I keep it low. I am underground, inside a cave[7] [8] [9] where people compete for prizes. I see an armour-plated alien disembark a hover-car. I hear an Australian accent emanating from a fleshy, pink orifice beneath a helmet and beady black eyes. I hear heavy breathing. I see a military man, a soldier. He guides the alien on foot through the labyrinthine cave and asks it questions. In the middle distance, I see more soldiers. They fire their weapons then vanish instantly, teleporting elsewhere. Spaces are woven together ever more tightly by more and more lines of transport and communication. You can transform any part of the world into any other part of the world; you can bend one point in space to connect to another.
High above me I see an aperture and the flat, untextured sky shining through. I climb the cave wall, through a beam of light, towards its source. Looking back, I see projections where the beam of light meets the ground[10]: I see flickering black and white figures, converging on nothing and dispersing beyond the edges of the rectangular illumination, into nothing.[11] I see a rubber plant[12] revolving with organisms swarming, photosynthesizing perhaps. Bodies swarm across the plant’s leaves like mitochondria in a cell, propelling it around and around, and dispersing beyond the margins of each leaf. Repeating. I see figures flickering, converging on nothing and dispersing into nothing. I see a rubber plant revolving, bodies swarming across its leaves. Repeating[13]. Revolving. Abscission.

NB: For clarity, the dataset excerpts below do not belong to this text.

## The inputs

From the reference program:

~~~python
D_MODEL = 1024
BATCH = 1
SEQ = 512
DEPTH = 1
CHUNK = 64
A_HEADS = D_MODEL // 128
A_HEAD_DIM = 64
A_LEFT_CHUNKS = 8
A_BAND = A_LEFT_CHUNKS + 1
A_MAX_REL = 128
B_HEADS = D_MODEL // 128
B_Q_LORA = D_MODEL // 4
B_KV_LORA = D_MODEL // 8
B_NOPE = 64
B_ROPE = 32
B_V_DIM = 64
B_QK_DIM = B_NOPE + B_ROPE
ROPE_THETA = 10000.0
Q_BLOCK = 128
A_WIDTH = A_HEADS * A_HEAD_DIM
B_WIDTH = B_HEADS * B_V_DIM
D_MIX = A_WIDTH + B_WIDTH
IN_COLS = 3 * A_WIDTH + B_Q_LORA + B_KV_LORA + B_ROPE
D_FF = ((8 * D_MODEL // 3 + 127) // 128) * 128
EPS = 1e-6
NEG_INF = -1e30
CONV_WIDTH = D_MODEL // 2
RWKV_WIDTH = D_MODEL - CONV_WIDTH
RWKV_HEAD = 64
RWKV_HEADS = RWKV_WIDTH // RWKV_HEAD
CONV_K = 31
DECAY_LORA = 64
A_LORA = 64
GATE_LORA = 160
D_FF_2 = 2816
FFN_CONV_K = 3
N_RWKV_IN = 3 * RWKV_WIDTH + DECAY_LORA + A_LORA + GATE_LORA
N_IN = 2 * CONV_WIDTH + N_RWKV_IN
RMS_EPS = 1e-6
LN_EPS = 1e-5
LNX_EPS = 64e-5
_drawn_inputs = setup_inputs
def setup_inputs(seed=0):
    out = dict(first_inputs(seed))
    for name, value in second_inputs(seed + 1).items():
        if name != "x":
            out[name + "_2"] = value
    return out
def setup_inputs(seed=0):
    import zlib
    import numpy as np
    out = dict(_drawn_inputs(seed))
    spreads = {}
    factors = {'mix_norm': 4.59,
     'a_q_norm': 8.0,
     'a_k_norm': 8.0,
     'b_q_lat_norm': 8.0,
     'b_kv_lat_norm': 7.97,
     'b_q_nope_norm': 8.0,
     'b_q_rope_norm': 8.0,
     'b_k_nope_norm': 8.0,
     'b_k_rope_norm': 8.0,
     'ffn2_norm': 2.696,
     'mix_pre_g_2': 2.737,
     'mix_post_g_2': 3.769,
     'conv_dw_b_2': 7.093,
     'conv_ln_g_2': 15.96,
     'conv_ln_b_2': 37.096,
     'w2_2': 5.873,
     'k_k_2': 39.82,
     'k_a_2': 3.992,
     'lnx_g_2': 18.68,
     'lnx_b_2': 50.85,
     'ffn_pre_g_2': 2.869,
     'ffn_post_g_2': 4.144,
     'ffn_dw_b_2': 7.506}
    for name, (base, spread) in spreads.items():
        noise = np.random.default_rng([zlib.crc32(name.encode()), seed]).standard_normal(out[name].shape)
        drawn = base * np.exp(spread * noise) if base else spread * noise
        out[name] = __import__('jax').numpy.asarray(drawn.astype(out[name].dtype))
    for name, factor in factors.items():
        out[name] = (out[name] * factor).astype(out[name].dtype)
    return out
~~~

I see the bare branches of deciduous trees depicted in carbon and ash; the residue of sticks and branches, burnt and compressed to varying densities, traced across rectangles of pressed cellulose pulp, derived from deciduous trees; I see a sylvan setting. I see fractal canopies – lines splitting into lines splitting into lines – pulmonary systems drawn by hand and then rendered (again) in the grains of animal gelatin[14]; I see celluloid film.[15]
Incision.
Black and white figures flicker again. Swarm again. I’m not sure if they’re the same figures as before. Another soldier, not the same one as before.
“What I’m doing is creating an environment – creating an environment whereby people feel involved. To what extent do I allow this to be totally spontaneous, maybe chaotic, and to what degree do I exercise control?”[16]

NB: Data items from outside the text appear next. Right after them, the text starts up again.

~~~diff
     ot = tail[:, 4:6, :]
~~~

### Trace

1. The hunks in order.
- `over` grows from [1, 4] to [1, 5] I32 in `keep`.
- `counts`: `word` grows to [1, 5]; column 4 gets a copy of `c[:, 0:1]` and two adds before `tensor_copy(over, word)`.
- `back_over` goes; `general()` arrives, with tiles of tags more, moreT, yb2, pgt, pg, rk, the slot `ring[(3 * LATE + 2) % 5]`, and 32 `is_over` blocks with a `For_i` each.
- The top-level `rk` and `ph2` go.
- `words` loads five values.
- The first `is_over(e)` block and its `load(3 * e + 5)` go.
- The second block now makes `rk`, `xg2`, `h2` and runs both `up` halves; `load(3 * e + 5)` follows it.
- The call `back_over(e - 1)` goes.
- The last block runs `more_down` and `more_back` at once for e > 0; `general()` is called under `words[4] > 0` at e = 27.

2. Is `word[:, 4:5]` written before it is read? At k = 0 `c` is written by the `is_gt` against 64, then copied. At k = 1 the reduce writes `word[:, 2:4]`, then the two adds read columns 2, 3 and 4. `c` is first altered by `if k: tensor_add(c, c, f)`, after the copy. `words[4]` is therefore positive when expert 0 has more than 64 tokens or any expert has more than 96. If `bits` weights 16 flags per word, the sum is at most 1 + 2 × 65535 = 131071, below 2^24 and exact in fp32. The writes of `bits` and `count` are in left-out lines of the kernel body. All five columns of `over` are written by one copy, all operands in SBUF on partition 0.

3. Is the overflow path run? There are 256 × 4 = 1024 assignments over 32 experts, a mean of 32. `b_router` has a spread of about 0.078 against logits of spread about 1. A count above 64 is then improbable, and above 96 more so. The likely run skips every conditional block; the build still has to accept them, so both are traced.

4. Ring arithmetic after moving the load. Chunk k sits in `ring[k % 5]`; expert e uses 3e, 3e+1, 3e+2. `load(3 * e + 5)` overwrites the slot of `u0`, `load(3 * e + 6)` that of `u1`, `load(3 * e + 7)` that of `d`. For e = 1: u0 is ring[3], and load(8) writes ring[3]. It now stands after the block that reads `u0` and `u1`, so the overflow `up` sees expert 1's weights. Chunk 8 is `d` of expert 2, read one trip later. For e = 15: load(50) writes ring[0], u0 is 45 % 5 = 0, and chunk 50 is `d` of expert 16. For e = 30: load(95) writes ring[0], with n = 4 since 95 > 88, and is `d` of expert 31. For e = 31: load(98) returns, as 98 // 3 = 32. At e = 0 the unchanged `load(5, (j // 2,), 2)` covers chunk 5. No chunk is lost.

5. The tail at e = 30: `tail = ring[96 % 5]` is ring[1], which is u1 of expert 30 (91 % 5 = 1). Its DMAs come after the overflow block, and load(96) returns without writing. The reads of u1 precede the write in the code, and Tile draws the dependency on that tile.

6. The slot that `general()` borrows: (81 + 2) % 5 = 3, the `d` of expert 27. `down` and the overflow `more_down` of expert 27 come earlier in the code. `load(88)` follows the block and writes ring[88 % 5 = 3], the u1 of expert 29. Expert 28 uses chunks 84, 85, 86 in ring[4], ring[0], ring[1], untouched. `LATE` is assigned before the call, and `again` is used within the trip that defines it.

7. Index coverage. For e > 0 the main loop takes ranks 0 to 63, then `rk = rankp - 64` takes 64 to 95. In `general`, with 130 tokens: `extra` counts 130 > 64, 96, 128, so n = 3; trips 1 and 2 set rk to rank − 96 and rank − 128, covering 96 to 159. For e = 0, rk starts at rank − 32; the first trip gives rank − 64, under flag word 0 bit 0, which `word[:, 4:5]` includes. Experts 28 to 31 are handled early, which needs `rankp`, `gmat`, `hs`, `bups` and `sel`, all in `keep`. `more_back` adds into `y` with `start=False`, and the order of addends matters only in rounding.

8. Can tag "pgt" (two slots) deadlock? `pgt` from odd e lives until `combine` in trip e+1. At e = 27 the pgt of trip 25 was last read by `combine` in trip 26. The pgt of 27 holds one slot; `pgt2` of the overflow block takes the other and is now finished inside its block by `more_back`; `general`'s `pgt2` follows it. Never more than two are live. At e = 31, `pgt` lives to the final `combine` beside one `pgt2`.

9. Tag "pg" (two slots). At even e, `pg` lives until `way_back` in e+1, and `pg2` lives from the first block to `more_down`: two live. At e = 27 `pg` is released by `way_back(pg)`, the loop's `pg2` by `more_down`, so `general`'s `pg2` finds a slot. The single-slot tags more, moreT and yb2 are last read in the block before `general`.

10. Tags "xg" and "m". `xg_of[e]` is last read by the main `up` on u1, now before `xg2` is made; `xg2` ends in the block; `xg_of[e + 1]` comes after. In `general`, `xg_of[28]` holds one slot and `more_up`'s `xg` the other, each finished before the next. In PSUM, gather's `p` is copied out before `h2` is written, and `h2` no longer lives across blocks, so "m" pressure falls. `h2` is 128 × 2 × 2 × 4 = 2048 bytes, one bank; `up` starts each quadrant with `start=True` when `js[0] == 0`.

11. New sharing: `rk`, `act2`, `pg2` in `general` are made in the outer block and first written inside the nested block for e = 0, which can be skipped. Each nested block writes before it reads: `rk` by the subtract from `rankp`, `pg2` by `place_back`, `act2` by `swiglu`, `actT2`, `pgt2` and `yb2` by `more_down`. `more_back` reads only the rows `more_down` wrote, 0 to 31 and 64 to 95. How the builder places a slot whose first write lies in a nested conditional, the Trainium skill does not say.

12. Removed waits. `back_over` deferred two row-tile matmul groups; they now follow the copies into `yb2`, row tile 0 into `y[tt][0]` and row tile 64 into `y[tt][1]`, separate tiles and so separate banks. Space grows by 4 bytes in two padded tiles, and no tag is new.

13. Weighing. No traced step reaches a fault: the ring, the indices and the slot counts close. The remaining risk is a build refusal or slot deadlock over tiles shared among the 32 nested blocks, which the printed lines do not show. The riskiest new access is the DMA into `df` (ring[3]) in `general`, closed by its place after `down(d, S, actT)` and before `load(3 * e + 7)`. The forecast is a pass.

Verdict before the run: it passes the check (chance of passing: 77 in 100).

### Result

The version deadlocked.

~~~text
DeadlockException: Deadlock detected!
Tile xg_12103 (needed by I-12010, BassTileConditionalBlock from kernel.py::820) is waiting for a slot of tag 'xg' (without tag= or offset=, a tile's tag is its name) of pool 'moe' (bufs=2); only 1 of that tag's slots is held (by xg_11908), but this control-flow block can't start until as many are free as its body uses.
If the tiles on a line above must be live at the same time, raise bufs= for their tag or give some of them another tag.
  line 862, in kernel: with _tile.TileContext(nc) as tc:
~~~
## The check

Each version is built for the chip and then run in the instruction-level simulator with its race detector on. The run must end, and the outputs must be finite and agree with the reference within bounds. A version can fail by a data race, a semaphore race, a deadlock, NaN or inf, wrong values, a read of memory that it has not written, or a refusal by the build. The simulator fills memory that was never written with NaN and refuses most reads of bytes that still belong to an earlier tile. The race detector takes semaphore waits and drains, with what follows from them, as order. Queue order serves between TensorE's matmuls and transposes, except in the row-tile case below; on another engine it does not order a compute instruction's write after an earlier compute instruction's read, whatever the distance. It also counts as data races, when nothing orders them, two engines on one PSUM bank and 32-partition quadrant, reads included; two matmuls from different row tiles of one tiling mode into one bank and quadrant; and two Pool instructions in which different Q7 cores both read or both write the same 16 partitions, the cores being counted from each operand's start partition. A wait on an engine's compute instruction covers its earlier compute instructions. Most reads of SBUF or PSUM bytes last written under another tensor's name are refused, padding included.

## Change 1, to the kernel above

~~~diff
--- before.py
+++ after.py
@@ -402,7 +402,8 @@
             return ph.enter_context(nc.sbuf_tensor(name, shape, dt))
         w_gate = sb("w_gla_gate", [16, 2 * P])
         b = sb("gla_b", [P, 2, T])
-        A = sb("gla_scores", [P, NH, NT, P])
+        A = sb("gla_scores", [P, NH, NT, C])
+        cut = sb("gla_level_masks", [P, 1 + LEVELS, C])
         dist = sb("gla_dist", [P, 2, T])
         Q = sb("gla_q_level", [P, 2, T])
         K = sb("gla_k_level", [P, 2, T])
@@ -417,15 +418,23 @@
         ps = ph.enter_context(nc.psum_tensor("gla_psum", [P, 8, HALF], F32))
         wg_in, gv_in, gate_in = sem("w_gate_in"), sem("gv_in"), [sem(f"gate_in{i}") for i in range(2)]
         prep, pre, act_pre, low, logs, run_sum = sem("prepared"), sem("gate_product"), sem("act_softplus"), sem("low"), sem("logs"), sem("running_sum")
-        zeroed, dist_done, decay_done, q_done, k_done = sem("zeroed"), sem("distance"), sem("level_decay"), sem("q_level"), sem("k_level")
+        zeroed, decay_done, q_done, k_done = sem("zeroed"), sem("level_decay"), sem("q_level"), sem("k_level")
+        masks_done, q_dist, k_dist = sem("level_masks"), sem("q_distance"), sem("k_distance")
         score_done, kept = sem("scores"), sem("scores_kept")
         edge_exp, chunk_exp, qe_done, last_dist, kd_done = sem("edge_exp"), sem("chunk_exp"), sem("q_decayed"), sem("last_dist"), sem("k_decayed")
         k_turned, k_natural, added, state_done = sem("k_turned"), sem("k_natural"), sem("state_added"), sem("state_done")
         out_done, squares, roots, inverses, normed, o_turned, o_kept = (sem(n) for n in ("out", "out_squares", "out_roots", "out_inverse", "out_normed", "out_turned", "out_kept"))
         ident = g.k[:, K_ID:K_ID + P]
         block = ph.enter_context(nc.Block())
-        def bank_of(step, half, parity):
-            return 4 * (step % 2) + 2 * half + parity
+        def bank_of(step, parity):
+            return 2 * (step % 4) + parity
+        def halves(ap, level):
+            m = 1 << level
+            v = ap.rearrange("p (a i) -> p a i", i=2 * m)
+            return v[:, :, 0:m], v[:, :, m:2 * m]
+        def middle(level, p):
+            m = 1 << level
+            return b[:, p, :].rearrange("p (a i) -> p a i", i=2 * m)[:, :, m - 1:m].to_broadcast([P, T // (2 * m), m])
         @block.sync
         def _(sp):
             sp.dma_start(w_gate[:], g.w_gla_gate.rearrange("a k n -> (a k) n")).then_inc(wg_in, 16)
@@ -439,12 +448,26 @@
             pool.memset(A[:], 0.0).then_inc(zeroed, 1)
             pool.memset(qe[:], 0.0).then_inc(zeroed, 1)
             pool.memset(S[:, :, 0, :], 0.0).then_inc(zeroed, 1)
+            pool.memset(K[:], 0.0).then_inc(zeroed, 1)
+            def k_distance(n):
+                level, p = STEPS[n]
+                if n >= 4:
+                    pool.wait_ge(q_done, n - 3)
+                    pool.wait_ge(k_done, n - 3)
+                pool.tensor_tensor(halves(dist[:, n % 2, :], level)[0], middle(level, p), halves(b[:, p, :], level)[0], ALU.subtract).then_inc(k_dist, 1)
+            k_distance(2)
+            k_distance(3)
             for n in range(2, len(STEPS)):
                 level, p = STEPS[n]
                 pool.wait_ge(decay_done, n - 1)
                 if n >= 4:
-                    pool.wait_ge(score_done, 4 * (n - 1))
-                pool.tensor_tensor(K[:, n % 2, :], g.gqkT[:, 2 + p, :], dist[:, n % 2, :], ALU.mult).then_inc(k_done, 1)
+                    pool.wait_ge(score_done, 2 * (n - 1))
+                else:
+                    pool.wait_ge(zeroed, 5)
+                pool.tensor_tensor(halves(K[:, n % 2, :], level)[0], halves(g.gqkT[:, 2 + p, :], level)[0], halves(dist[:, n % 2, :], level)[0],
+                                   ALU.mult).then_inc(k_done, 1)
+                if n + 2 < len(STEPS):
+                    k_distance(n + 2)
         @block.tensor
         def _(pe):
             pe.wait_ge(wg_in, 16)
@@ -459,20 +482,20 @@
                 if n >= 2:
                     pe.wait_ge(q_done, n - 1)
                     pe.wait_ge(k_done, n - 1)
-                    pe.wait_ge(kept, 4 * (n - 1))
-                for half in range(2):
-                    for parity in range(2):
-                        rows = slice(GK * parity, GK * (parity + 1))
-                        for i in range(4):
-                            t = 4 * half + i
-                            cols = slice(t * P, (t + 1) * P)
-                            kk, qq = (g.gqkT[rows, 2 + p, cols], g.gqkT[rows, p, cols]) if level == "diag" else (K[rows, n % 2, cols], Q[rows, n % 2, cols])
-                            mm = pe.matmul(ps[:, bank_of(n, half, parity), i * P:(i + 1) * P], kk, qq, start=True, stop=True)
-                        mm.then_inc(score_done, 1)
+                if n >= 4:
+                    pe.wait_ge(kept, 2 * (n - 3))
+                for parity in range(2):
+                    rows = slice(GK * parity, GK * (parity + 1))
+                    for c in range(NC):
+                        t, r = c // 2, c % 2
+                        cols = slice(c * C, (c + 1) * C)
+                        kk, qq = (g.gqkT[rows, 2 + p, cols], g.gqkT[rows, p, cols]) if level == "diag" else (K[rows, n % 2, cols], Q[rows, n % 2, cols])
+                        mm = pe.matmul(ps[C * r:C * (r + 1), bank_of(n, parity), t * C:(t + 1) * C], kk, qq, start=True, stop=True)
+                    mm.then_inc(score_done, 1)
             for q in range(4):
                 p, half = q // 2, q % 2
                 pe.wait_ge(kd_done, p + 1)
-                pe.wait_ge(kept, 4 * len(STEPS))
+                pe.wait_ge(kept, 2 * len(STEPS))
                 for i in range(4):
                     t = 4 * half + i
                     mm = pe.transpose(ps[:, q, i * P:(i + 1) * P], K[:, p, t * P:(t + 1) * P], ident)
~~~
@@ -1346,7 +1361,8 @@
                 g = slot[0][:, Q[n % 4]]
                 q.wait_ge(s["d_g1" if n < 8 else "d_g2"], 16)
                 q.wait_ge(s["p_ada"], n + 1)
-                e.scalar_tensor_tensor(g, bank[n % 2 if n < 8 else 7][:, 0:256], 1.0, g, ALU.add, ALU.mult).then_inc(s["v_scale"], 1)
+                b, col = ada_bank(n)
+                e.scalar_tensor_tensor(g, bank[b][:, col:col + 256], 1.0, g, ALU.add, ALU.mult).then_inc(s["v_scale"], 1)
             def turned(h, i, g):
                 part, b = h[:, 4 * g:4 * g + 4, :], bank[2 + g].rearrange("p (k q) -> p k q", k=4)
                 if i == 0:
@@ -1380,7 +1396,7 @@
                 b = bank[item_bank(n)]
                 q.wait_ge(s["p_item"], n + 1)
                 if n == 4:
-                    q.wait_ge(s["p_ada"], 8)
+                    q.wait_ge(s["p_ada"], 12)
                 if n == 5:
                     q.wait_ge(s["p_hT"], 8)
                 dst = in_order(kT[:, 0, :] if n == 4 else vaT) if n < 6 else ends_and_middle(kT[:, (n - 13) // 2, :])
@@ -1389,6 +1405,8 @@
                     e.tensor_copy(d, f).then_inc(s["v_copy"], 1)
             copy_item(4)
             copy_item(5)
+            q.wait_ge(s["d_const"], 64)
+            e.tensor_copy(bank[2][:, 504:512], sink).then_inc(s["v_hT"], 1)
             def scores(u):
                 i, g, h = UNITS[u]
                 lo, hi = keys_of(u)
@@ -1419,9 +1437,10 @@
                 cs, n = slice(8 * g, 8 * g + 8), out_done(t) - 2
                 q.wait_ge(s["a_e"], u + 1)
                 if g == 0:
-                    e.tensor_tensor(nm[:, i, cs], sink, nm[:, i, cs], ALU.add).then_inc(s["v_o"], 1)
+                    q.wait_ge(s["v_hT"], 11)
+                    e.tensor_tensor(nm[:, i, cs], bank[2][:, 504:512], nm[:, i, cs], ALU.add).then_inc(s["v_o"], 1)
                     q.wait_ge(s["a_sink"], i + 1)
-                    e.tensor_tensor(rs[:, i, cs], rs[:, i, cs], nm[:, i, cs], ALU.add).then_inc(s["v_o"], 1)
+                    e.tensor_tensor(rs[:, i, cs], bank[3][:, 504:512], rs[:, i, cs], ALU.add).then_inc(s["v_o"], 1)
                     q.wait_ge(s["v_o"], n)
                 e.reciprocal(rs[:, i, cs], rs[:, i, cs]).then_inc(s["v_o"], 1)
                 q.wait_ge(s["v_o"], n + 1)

An ultramarine sky fills my field of vision as I reach the aperture and step out onto the ledge. I hear music to my left and then all around. As the melody descends, a mountain range rises up in front of me. Flat, untextured space fractures into unknowably complicated roughness[17] – convoluted and peculiar. I throw myself over the edge into the void and am swept high above the landscape on thermal columns. I find myself in free flight[18], scanning the valleys and mountainsides like a bird searching for food[19]. What I feel is not quite déjà vu, but there’s something oddly familiar about how the land looks from here: geometry mimicking geology, mathematics mimicking millennia of glacial erosion and tectonic plate movement. ‘Somewhere at the bottom of my memory are the sunken remains of all the films I have ever seen, good and bad they swarm together forming cinematic mirages.’[20] I see the ledge. I see a shark[21]. I see a teapot[22]. I see blurs of many shades.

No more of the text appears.